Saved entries
::::
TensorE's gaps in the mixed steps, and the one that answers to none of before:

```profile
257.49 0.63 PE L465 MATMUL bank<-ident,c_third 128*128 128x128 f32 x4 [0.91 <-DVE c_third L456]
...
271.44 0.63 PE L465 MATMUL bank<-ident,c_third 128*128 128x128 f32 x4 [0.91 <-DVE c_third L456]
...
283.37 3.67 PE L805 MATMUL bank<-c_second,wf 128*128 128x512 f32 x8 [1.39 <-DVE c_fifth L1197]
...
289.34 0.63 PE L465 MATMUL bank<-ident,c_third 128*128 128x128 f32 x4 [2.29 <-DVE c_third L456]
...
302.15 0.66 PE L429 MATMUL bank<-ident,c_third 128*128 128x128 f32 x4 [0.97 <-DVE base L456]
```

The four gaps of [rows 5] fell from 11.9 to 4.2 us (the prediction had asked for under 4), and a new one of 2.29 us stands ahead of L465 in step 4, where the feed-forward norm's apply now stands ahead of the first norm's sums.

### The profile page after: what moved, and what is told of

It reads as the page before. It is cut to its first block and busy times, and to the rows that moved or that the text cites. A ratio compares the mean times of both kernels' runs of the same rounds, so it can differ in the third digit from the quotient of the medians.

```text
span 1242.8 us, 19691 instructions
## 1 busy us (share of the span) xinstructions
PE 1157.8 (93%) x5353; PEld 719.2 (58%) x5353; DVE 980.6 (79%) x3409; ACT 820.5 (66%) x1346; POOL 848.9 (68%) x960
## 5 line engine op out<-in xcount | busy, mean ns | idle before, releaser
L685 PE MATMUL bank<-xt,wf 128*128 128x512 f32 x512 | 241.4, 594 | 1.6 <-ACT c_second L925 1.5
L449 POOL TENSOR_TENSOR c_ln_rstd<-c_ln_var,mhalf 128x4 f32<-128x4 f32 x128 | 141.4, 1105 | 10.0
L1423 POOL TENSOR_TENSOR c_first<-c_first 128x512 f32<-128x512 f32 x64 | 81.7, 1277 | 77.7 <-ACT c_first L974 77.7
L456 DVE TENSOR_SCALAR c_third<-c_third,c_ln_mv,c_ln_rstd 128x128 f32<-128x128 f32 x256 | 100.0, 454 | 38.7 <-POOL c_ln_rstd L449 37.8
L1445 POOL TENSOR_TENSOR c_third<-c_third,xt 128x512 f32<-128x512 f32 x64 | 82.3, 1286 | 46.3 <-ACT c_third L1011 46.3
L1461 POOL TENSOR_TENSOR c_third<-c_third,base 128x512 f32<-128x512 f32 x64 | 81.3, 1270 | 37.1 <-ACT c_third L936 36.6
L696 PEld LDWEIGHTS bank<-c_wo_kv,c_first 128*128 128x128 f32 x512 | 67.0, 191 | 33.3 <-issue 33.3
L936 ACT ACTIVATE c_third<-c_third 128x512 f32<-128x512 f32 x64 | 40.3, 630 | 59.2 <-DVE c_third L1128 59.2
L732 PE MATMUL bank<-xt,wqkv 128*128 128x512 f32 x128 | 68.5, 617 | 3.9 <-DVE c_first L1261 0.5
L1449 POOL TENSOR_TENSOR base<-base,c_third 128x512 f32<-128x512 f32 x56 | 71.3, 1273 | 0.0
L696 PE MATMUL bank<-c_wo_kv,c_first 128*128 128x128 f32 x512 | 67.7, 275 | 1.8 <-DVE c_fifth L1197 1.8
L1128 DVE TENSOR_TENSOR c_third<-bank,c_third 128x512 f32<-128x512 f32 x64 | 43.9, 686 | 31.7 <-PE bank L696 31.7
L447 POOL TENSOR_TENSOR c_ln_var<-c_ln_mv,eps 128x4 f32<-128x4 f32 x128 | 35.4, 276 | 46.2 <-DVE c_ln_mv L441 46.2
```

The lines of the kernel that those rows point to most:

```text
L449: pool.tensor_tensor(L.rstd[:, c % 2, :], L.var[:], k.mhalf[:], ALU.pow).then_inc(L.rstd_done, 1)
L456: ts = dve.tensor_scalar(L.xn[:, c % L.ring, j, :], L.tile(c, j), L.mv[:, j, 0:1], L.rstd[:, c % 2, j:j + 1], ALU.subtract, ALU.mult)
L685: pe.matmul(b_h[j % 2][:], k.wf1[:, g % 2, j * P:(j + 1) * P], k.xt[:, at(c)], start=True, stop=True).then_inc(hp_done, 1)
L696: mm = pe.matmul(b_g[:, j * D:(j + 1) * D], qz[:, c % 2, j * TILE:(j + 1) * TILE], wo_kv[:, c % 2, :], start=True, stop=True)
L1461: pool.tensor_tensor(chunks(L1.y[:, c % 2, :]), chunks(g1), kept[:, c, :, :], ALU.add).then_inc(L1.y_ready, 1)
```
::::
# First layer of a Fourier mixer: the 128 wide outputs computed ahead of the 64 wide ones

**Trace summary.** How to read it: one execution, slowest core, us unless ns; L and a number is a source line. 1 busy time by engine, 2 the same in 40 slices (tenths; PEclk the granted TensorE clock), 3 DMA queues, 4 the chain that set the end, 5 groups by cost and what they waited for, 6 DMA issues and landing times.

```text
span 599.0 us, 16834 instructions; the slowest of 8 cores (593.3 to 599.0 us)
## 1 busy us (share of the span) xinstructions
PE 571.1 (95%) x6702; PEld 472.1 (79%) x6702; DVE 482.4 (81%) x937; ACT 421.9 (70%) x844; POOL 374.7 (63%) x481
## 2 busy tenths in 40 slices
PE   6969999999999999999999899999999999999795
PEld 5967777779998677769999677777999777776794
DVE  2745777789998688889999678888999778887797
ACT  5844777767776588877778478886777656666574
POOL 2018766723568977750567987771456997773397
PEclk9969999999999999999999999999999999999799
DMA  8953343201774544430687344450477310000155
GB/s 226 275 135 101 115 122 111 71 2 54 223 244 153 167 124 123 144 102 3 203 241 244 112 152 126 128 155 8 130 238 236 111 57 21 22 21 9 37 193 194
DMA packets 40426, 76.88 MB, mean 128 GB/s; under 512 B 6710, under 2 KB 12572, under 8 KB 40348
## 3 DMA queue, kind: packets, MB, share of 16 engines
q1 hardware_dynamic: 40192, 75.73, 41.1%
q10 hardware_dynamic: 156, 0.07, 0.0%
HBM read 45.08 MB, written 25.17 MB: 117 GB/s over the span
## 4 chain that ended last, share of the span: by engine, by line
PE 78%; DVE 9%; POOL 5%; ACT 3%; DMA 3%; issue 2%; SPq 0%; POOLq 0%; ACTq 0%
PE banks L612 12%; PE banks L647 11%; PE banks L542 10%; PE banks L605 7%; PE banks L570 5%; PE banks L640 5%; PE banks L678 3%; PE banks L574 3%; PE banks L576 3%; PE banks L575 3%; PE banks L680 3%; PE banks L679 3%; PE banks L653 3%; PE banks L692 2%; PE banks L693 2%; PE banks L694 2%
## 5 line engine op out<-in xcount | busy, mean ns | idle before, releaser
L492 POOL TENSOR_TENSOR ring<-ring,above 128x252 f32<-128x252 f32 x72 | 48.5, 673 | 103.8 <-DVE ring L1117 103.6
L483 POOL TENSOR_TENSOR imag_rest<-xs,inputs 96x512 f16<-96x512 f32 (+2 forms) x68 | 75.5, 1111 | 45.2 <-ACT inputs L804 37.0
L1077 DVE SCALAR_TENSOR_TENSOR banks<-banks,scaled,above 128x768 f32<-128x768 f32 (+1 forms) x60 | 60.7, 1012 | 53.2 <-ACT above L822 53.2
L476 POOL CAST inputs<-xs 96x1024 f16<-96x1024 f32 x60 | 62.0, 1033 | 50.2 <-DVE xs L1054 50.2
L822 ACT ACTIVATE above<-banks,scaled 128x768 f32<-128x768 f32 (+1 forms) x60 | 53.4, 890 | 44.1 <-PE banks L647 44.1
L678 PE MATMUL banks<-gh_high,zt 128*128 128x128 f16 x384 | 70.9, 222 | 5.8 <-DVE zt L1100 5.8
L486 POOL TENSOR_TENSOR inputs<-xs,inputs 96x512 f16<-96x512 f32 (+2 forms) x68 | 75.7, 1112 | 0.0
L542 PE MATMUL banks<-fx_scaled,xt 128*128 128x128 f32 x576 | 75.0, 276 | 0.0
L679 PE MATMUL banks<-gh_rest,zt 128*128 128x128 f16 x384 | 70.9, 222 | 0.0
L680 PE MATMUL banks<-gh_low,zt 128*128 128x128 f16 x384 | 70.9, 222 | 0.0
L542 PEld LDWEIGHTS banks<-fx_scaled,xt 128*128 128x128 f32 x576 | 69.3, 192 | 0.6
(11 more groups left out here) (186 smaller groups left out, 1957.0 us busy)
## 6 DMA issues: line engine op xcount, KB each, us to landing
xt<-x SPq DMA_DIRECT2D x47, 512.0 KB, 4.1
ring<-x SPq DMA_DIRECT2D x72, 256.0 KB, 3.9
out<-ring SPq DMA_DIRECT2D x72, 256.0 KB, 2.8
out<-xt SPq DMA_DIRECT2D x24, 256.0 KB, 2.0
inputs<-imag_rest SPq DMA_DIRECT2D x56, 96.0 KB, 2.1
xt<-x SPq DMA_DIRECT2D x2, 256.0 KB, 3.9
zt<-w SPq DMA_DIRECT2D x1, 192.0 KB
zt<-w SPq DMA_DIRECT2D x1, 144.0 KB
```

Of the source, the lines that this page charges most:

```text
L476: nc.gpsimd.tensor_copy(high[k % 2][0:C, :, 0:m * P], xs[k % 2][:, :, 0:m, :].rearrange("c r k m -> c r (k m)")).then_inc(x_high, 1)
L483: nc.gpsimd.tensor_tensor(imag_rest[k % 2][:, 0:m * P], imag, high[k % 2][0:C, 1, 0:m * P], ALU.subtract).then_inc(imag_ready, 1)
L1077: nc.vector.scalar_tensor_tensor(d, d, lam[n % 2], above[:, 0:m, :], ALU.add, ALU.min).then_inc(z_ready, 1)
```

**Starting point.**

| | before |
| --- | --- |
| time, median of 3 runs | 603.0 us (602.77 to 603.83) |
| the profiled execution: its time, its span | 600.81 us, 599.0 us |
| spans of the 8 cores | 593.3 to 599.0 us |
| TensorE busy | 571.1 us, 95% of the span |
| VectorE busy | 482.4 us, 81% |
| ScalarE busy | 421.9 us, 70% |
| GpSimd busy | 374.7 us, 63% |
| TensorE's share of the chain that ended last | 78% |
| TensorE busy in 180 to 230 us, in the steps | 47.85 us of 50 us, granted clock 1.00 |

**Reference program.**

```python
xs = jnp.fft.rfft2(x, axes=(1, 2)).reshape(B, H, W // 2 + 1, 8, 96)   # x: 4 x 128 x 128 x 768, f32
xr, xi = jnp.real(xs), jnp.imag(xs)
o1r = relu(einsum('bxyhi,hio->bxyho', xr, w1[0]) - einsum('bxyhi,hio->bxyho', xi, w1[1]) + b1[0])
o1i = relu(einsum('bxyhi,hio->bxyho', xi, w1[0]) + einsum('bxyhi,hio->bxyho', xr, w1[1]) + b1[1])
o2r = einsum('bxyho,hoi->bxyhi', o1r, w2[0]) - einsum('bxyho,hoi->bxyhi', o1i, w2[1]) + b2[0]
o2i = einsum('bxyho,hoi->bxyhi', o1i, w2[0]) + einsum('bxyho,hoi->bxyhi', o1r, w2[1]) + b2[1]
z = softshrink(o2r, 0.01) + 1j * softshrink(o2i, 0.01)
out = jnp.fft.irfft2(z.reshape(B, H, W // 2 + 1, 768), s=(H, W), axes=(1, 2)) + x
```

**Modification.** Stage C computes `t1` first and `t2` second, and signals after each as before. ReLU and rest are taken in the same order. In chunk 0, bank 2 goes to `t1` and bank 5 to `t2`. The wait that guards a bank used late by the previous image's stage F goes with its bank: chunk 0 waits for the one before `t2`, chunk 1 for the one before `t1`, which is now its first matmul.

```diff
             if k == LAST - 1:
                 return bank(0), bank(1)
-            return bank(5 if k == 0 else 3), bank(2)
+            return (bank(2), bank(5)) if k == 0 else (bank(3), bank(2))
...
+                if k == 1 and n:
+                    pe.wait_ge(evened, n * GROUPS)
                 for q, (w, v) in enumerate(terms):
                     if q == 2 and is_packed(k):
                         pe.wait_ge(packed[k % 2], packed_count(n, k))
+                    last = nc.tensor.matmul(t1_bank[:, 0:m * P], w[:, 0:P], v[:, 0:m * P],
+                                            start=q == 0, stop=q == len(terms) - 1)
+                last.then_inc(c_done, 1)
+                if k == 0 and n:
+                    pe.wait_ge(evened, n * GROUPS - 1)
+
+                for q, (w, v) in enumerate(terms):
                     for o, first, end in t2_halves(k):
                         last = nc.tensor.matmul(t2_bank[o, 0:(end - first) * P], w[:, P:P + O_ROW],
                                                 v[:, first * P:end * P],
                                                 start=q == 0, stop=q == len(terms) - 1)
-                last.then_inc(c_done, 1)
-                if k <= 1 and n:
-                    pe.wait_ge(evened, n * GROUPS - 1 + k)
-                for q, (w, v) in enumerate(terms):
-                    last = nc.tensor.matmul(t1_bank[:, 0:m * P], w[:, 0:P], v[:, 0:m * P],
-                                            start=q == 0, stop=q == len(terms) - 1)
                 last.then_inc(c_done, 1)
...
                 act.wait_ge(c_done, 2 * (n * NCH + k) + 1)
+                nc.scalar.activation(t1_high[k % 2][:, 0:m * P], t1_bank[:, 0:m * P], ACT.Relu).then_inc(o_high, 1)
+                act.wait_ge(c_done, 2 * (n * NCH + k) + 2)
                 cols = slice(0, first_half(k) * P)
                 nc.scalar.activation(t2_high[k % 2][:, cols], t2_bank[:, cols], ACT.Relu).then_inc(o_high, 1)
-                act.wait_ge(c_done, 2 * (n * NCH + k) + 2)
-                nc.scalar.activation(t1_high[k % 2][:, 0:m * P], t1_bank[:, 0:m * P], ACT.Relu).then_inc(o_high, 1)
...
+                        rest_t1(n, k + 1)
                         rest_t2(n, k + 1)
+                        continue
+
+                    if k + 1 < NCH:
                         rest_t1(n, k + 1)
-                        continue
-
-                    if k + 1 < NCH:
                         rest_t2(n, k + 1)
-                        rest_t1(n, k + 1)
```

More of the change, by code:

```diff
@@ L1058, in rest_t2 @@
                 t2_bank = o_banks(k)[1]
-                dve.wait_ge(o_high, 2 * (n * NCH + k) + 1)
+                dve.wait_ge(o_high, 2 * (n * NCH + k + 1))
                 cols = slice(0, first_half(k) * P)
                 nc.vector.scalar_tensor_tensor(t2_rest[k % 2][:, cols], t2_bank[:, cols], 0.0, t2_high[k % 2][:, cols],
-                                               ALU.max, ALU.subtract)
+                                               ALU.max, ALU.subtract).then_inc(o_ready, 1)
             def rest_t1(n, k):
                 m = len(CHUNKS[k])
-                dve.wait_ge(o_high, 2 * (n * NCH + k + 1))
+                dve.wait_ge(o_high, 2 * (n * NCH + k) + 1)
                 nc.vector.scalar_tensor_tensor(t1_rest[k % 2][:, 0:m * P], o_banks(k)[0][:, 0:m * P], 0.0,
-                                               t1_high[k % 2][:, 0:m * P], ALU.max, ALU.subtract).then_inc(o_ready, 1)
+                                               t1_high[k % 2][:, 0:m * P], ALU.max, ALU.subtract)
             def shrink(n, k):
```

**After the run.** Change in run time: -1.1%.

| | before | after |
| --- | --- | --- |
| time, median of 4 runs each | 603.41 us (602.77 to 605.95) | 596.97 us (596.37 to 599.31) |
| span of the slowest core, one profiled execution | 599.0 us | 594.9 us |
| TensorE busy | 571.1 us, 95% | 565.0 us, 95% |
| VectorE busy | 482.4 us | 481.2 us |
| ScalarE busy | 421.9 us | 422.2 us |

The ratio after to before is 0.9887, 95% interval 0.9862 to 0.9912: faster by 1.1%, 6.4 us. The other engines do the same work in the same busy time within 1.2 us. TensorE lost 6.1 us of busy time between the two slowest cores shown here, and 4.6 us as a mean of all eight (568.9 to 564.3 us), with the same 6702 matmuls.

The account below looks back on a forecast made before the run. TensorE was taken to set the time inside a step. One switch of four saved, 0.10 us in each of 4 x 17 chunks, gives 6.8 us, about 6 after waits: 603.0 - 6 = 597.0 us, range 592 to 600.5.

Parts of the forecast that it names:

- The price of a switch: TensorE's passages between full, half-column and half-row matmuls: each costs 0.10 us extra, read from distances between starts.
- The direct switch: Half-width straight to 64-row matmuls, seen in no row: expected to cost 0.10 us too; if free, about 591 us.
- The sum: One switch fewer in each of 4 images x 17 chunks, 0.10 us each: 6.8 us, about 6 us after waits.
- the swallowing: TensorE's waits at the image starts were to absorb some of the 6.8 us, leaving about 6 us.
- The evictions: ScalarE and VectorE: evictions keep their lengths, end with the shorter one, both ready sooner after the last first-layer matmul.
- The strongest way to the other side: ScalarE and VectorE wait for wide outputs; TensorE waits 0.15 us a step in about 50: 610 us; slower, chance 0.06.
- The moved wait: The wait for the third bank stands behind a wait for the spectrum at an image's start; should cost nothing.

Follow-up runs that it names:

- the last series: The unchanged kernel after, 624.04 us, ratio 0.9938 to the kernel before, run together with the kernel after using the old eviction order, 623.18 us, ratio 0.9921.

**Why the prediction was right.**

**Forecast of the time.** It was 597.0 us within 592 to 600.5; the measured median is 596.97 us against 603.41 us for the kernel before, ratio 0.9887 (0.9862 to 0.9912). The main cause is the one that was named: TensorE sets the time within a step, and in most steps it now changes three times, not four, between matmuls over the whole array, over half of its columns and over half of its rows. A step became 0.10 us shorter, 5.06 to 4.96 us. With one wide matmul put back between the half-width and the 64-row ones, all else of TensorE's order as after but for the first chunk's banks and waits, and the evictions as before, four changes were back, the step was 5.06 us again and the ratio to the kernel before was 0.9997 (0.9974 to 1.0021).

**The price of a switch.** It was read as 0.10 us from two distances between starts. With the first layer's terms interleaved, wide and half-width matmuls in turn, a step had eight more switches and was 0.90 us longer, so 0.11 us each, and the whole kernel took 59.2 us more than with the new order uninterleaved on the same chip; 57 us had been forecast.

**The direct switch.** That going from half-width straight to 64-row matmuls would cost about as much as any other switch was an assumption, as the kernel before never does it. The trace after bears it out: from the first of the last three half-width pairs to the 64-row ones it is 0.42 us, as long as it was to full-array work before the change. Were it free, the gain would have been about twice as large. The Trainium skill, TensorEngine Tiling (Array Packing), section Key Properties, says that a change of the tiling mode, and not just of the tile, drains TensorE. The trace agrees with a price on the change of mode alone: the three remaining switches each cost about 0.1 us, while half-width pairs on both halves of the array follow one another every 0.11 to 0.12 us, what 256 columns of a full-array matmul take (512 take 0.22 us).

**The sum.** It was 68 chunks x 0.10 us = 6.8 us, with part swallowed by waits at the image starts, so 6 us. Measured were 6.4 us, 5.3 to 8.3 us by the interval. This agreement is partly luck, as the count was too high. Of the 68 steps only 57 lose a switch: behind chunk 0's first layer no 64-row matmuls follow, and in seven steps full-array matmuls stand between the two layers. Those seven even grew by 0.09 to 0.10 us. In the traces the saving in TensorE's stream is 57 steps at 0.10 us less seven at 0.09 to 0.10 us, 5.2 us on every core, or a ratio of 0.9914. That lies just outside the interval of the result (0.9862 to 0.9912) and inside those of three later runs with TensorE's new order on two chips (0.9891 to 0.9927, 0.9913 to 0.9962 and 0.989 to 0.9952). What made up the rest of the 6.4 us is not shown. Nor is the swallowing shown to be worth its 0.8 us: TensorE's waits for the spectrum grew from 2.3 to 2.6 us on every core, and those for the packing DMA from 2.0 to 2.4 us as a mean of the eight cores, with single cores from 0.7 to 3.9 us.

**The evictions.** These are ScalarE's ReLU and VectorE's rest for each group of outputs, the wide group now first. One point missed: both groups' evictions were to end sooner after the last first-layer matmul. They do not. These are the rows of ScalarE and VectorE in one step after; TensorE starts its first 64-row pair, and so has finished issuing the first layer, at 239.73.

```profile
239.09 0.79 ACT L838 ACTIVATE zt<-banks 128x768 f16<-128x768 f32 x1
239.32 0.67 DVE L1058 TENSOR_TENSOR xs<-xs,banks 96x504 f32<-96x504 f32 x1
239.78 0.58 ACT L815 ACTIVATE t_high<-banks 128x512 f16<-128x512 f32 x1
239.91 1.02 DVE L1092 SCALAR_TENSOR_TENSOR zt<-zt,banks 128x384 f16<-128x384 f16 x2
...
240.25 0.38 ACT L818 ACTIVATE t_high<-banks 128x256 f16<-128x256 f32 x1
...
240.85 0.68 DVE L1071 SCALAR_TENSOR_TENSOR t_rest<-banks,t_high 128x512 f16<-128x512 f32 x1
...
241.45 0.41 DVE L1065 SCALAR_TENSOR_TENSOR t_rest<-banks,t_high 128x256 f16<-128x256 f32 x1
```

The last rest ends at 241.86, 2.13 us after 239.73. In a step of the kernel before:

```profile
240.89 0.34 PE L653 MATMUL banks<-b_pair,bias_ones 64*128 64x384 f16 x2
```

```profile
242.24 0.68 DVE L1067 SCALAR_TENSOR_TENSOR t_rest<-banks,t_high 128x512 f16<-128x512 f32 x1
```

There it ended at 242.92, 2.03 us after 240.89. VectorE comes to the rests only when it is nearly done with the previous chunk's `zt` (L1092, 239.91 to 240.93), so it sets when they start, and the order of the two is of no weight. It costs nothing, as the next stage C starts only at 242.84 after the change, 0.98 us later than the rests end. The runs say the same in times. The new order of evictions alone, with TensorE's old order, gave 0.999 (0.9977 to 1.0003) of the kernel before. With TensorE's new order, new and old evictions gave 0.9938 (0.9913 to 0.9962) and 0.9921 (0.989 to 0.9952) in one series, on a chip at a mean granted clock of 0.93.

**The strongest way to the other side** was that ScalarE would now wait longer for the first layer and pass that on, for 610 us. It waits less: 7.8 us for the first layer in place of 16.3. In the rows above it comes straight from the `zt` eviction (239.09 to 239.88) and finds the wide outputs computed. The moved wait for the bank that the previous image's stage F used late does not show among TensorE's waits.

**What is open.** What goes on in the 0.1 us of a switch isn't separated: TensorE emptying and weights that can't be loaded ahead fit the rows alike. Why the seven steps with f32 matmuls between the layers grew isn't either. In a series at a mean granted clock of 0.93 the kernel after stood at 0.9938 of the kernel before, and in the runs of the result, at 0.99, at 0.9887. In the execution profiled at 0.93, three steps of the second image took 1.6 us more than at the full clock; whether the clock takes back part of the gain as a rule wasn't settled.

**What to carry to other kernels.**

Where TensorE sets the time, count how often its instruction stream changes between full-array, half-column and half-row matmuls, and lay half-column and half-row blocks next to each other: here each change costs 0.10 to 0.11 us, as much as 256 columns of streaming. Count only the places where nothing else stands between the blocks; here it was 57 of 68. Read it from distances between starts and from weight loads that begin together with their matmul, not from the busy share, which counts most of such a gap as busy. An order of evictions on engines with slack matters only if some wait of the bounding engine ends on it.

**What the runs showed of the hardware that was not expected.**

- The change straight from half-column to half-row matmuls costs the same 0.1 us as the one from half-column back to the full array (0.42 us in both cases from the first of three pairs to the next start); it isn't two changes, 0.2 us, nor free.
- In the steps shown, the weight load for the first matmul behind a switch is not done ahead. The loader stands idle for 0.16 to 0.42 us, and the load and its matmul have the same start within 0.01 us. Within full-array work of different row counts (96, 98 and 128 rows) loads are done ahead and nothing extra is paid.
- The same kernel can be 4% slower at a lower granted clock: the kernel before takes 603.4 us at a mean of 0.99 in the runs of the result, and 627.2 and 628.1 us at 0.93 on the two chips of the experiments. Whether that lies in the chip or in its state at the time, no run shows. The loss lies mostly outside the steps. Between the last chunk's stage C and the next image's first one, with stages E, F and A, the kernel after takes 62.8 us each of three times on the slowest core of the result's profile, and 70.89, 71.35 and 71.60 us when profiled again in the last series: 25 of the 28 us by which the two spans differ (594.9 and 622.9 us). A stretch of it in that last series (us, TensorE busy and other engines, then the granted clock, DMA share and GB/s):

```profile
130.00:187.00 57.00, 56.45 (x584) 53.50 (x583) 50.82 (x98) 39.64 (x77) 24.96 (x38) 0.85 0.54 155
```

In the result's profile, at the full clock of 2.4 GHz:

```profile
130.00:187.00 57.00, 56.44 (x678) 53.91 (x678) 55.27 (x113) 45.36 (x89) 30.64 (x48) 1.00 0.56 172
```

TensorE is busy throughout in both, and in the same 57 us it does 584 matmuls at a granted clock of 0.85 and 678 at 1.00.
::::
Task item
Copy out each line of the data where the string "shown" appears.

Answer space
The ratio after to before is 0.9887, 95% interval 0.9862 to 0.9912: faster by 1.1%, 6.4 us. The other engines do the same work in the same busy time within 1.2 us. TensorE lost 6.1 us of busy time between the two slowest cores shown here, and 4.6 us as a mean of all eight (568.9 to 564.3 us), with the same 6702 matmuls.
**The sum.** It was 68 chunks x 0.10 us = 6.8 us, with part swallowed by waits at the image starts, so 6 us. Measured were 6.4 us, 5.3 to 8.3 us by the interval. This agreement is partly luck, as the count was too high. Of the 68 steps only 57 lose a switch: behind chunk 0's first layer no 64-row matmuls follow, and in seven steps full-array matmuls stand between the two layers. Those seven even grew by 0.09 to 0.10 us. In the traces the saving in TensorE's stream is 57 steps at 0.10 us less seven at 0.09 to 0.10 us, 5.2 us on every core, or a ratio of 0.9914. That lies just outside the interval of the result (0.9862 to 0.9912) and inside those of three later runs with TensorE's new order on two chips (0.9891 to 0.9927, 0.9913 to 0.9962 and 0.989 to 0.9952). What made up the rest of the 6.4 us is not shown. Nor is the swallowing shown to be worth its 0.8 us: TensorE's waits for the spectrum grew from 2.3 to 2.6 us on every core, and those for the packing DMA from 2.0 to 2.4 us as a mean of the eight cores, with single cores from 0.7 to 3.9 us.
- In the steps shown, the weight load for the first matmul behind a switch is not done ahead. The loader stands idle for 0.16 to 0.42 us, and the load and its matmul have the same start within 0.01 us. Within full-array work of different row counts (96, 98 and 128 rows) loads are done ahead and nothing extra is paid.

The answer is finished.